In writing this, I wanted to understand when it is important to speak up and how. I realized that the common thread between the people who disappoint me and those who have my admiration for their conduct is the lack or presence of decency in their actions and discourse.  

It was helpful to distill this into simple practices that disarm the 4 horsemen:

  1. Hold one standard for both sides and acknowledge tradeoffs (disarm Whataboutism)
  2. Steel-man before criticizing (disarm Strawmanning)
  3. Attack ideas, not identities (disarm Moral Grandstanding)
  4. Aim for truth, not victory (disarm Motivated Reasoning)

With this in mind, it’s much more clear how to call out bad behavior in our political and social environments and how to model the right behavior.

Conclusion

Many people think the core problem these days is polarization, but it’s really that our culture has stopped rewarding epistemic discipline (truth seeking). When discourse collapses into status warfare, truth becomes structurally inaccessible.  

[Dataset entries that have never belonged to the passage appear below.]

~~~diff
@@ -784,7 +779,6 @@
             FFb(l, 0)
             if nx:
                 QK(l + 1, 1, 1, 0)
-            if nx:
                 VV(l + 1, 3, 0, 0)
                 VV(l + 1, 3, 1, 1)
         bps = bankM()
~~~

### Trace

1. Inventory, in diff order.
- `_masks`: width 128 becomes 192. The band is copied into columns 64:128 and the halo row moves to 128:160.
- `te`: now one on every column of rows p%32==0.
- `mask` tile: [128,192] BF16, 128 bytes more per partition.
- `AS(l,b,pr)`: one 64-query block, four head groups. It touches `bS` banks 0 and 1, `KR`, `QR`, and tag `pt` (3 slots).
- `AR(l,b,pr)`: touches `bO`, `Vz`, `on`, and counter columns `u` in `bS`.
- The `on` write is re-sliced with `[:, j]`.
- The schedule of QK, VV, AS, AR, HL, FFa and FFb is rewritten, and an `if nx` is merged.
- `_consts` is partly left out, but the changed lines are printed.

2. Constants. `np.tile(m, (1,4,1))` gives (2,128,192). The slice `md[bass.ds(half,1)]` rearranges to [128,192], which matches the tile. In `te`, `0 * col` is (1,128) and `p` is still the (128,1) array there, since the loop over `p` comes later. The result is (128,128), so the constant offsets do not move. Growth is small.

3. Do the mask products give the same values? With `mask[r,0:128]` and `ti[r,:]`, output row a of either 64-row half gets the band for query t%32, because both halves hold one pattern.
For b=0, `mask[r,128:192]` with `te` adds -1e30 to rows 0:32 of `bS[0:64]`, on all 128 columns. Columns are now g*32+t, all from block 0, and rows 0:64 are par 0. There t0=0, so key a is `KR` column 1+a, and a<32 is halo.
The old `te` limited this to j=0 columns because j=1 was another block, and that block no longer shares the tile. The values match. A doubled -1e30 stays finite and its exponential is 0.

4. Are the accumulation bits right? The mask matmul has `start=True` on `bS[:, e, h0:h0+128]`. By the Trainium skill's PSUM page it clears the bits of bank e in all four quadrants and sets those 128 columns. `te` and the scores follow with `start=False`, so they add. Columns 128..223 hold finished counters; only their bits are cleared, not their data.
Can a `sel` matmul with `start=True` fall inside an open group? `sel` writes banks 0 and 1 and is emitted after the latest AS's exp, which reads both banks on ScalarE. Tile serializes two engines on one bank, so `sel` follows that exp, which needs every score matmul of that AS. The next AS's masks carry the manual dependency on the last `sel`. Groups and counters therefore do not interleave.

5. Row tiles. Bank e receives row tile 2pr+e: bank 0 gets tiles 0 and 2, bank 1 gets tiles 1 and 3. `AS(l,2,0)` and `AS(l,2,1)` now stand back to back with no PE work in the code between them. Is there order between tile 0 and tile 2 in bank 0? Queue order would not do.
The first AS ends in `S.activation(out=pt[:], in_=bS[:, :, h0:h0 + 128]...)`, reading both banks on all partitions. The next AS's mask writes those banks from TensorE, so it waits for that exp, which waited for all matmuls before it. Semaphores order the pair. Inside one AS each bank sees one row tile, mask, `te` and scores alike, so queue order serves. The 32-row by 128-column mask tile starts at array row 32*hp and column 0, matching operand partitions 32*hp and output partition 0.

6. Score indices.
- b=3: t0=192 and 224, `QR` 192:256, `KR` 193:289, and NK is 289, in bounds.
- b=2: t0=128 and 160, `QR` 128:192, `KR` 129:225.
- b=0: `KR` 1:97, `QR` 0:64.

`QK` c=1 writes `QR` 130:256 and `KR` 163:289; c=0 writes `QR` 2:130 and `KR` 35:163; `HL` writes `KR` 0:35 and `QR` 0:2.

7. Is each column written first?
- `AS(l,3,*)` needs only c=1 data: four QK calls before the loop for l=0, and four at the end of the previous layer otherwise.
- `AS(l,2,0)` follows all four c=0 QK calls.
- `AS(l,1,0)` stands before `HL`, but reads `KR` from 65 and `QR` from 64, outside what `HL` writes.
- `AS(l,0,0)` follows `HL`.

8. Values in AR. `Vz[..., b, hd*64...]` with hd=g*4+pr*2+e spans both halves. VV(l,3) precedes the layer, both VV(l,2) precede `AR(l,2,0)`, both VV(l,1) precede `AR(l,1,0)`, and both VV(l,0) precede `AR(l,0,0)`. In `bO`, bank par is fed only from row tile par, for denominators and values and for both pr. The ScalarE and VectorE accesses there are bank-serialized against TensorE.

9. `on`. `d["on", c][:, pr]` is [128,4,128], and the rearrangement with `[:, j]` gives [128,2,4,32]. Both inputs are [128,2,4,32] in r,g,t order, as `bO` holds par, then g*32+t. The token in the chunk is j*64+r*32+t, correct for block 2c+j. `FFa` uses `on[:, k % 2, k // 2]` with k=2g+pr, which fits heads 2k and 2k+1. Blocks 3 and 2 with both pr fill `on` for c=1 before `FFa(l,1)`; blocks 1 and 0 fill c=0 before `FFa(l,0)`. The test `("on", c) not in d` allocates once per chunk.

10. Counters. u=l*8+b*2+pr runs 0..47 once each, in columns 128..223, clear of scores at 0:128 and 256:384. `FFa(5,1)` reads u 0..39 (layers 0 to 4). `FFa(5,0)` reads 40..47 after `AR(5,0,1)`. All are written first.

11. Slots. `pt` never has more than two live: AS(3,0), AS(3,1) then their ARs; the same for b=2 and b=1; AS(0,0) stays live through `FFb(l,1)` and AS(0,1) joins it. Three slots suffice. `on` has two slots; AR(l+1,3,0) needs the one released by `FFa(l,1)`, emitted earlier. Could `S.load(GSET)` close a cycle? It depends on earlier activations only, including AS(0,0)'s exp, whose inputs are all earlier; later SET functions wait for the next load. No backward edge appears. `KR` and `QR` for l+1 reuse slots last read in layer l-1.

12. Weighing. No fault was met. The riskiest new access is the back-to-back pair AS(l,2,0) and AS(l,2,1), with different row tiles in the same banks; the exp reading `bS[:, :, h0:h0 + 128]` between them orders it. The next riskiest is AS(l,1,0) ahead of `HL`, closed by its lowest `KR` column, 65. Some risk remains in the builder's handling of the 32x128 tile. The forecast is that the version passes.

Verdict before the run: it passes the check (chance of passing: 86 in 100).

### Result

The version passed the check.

Platforms optimize for engagement, movements for loyalty and media for narrative.  In that environment, having decency, which is really just a bundle of norms that protect good-faith understanding and reasoning, feels uncomfortably naked but it elevates you above bottom-feeding dynamics and signals to others that there is hope.

A call for decency is a practical reality, not sentimentality for “more civil times.”  Decency won’t save politics, but without it politics is broken because the environment won’t recognize good arguments, data or intentions and thus cannot self correct.

Most importantly, decency starts with the individual. Despite the chaotic, emotional and frequently unjust world we live in, it’s necessary to practice it.